| Task requirements |
From the material below, copy every line in which the word "execution" occurs.

————

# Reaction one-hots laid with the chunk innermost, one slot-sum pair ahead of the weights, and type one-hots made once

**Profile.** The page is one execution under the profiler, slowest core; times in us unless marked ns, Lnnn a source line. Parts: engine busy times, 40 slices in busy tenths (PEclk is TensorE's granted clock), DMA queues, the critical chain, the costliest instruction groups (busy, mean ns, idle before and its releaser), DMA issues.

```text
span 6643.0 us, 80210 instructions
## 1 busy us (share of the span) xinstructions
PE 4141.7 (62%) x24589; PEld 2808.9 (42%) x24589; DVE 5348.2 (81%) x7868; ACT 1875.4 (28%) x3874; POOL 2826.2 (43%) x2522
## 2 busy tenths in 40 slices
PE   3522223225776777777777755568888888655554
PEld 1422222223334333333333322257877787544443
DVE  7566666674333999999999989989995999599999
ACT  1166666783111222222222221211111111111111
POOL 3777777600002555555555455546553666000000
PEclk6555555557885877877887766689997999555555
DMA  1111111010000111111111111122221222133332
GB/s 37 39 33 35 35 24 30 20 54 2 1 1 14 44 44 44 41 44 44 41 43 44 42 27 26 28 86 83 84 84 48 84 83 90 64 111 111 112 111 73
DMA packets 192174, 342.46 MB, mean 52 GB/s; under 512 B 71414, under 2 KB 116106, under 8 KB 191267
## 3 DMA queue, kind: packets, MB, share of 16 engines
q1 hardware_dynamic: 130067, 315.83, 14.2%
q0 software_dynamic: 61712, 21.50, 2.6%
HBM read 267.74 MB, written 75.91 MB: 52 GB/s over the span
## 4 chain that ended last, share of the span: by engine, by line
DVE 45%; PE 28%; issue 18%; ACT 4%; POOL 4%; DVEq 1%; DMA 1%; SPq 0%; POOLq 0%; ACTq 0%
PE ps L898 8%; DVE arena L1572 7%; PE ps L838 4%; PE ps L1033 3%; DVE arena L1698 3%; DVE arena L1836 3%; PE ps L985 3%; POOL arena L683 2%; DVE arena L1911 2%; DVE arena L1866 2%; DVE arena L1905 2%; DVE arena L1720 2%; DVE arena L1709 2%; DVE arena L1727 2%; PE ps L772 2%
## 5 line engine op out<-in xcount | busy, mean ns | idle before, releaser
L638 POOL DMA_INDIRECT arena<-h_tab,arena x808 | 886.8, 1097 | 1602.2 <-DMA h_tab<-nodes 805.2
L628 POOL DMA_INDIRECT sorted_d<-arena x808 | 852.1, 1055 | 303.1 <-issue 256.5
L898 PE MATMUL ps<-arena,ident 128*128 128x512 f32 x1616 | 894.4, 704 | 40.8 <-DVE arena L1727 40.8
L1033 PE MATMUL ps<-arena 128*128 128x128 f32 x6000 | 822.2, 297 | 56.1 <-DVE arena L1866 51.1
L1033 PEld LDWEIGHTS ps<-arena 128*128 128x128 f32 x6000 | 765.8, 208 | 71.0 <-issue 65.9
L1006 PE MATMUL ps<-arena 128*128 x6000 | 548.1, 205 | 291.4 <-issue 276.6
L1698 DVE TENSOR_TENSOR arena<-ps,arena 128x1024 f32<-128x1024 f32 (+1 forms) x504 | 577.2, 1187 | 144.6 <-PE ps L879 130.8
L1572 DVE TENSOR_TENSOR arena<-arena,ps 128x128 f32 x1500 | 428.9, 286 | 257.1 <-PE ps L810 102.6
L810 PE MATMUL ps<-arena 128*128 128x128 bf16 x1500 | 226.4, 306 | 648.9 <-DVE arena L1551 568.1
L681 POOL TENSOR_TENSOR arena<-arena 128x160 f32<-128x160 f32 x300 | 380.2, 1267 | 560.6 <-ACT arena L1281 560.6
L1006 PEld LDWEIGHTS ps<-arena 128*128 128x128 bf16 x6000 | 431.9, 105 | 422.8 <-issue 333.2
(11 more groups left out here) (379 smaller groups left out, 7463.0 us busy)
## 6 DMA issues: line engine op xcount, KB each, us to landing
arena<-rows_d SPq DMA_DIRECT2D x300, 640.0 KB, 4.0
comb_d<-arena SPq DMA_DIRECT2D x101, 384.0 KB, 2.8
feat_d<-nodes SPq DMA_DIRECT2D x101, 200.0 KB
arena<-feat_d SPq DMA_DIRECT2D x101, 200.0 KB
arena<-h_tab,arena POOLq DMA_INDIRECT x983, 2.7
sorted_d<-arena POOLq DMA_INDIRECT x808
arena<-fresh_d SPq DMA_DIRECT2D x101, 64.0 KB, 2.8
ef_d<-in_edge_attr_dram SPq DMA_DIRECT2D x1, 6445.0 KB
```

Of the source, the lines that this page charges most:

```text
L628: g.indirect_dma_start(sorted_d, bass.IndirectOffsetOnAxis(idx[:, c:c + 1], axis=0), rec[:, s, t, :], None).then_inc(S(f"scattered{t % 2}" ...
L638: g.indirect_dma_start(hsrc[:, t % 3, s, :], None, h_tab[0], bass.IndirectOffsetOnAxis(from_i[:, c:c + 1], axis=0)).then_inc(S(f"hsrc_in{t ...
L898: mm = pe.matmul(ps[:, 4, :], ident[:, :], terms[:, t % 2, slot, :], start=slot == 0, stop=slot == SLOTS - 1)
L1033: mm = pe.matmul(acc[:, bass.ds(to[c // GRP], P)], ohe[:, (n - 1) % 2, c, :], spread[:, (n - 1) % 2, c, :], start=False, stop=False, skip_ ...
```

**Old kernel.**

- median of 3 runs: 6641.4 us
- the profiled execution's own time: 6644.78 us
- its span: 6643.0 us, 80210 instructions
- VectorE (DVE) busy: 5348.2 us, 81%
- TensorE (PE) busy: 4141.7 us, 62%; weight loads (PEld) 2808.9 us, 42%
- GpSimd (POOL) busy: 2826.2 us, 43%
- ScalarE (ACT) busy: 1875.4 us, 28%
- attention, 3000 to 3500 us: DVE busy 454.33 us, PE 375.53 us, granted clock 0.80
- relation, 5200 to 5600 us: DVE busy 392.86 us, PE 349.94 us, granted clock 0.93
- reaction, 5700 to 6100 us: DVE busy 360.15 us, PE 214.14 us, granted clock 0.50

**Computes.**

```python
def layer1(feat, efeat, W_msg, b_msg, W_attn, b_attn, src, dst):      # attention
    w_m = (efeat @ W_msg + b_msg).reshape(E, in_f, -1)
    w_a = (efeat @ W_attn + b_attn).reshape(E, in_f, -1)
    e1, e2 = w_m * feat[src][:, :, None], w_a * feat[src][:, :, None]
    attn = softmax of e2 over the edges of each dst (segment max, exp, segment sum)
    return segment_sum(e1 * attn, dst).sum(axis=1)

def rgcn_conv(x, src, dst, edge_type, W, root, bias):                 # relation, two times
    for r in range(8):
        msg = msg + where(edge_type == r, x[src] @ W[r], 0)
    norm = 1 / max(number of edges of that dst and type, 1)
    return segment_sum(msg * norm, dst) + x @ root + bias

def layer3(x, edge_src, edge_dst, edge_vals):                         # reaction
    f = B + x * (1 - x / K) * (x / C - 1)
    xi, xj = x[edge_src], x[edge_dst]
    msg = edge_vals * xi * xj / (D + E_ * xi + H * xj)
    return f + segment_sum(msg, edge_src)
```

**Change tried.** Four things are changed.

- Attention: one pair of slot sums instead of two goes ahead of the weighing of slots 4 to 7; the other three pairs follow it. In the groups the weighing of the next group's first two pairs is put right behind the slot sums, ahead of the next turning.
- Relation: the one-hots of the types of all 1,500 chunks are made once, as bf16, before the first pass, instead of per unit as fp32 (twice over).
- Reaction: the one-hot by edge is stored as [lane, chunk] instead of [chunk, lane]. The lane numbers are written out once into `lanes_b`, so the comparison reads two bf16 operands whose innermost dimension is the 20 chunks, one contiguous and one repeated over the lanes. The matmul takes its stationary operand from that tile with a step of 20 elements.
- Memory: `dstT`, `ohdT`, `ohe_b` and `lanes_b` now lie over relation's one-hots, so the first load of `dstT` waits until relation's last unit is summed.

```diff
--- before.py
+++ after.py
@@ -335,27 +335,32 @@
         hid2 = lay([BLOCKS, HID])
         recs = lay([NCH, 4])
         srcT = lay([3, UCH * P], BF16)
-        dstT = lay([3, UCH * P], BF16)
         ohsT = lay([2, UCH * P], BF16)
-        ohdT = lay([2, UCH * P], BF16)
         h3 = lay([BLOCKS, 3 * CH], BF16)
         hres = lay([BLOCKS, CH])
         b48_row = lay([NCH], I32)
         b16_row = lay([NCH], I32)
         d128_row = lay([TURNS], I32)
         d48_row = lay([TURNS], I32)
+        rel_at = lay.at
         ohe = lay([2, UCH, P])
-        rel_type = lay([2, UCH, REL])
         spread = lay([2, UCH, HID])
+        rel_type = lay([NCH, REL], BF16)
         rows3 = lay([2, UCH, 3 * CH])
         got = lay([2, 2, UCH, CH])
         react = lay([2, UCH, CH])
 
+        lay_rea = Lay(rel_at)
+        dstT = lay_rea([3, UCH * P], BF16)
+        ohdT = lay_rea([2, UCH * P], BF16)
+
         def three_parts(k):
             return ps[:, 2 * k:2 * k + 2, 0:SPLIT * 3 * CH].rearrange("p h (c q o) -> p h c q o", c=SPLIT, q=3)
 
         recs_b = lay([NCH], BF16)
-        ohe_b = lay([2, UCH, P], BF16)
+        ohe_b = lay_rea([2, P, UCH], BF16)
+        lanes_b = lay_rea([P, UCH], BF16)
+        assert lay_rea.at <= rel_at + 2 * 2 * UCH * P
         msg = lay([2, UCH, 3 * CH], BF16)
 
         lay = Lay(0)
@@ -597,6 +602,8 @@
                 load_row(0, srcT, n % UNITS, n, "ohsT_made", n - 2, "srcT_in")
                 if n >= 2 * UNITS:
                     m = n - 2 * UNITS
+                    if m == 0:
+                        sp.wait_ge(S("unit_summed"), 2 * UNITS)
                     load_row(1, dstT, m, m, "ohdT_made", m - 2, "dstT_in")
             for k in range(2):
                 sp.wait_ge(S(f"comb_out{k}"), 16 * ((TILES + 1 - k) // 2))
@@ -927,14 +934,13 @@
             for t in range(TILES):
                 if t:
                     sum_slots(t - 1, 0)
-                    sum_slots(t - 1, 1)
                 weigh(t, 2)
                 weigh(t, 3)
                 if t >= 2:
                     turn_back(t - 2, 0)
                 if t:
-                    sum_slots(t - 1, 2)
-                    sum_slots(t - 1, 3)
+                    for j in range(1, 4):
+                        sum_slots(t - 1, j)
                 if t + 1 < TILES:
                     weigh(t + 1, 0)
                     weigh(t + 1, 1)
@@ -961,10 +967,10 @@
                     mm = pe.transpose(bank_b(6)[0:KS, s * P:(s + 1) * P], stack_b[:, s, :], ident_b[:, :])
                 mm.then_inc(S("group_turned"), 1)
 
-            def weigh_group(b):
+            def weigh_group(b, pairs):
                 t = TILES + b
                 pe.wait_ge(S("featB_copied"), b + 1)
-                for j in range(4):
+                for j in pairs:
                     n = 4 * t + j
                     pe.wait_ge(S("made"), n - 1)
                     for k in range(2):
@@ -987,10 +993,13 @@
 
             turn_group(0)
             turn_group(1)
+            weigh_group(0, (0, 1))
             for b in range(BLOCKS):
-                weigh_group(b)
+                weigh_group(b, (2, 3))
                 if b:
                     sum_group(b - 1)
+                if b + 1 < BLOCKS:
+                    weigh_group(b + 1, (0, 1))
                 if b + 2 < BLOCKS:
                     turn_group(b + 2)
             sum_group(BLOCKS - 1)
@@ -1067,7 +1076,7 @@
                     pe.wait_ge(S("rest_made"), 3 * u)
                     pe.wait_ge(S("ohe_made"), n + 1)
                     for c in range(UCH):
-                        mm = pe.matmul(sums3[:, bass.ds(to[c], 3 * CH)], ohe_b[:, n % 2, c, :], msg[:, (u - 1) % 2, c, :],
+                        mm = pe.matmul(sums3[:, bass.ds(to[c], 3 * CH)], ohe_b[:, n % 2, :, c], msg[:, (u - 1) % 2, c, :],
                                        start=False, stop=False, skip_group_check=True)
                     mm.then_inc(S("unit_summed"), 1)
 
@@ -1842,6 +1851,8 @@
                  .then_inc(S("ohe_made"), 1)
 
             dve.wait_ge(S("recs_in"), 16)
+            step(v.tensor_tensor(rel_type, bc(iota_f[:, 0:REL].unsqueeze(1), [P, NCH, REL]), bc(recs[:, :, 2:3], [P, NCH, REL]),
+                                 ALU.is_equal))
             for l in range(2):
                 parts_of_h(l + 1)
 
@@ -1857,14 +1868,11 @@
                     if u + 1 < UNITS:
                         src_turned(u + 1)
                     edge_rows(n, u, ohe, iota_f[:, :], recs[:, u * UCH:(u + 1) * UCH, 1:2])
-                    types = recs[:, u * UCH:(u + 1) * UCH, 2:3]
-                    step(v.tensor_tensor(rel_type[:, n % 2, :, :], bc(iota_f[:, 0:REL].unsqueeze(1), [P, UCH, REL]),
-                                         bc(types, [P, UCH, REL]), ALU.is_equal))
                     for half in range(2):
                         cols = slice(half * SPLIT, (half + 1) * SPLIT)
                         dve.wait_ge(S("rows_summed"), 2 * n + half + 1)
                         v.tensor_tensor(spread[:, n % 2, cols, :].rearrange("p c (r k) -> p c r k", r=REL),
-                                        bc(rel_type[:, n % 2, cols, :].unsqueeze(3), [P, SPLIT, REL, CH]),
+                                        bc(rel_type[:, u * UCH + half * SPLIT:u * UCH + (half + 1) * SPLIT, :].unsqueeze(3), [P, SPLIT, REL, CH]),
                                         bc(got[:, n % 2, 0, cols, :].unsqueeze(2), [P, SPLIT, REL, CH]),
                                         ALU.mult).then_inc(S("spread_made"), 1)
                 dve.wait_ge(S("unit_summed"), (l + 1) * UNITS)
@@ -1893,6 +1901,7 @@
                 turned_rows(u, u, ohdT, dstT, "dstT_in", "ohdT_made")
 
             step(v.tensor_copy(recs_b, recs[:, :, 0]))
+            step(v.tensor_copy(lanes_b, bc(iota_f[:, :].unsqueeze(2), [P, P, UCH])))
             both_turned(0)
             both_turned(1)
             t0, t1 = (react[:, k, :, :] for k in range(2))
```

————

| Written solution |
**Profile.** The page is one execution under the profiler, slowest core; times in us unless marked ns, Lnnn a source line. Parts: engine busy times, 40 slices in busy tenths (PEclk is TensorE's granted clock), DMA queues, the critical chain, the costliest instruction groups (busy, mean ns, idle before and its releaser), DMA issues.
- the profiled execution's own time: 6644.78 us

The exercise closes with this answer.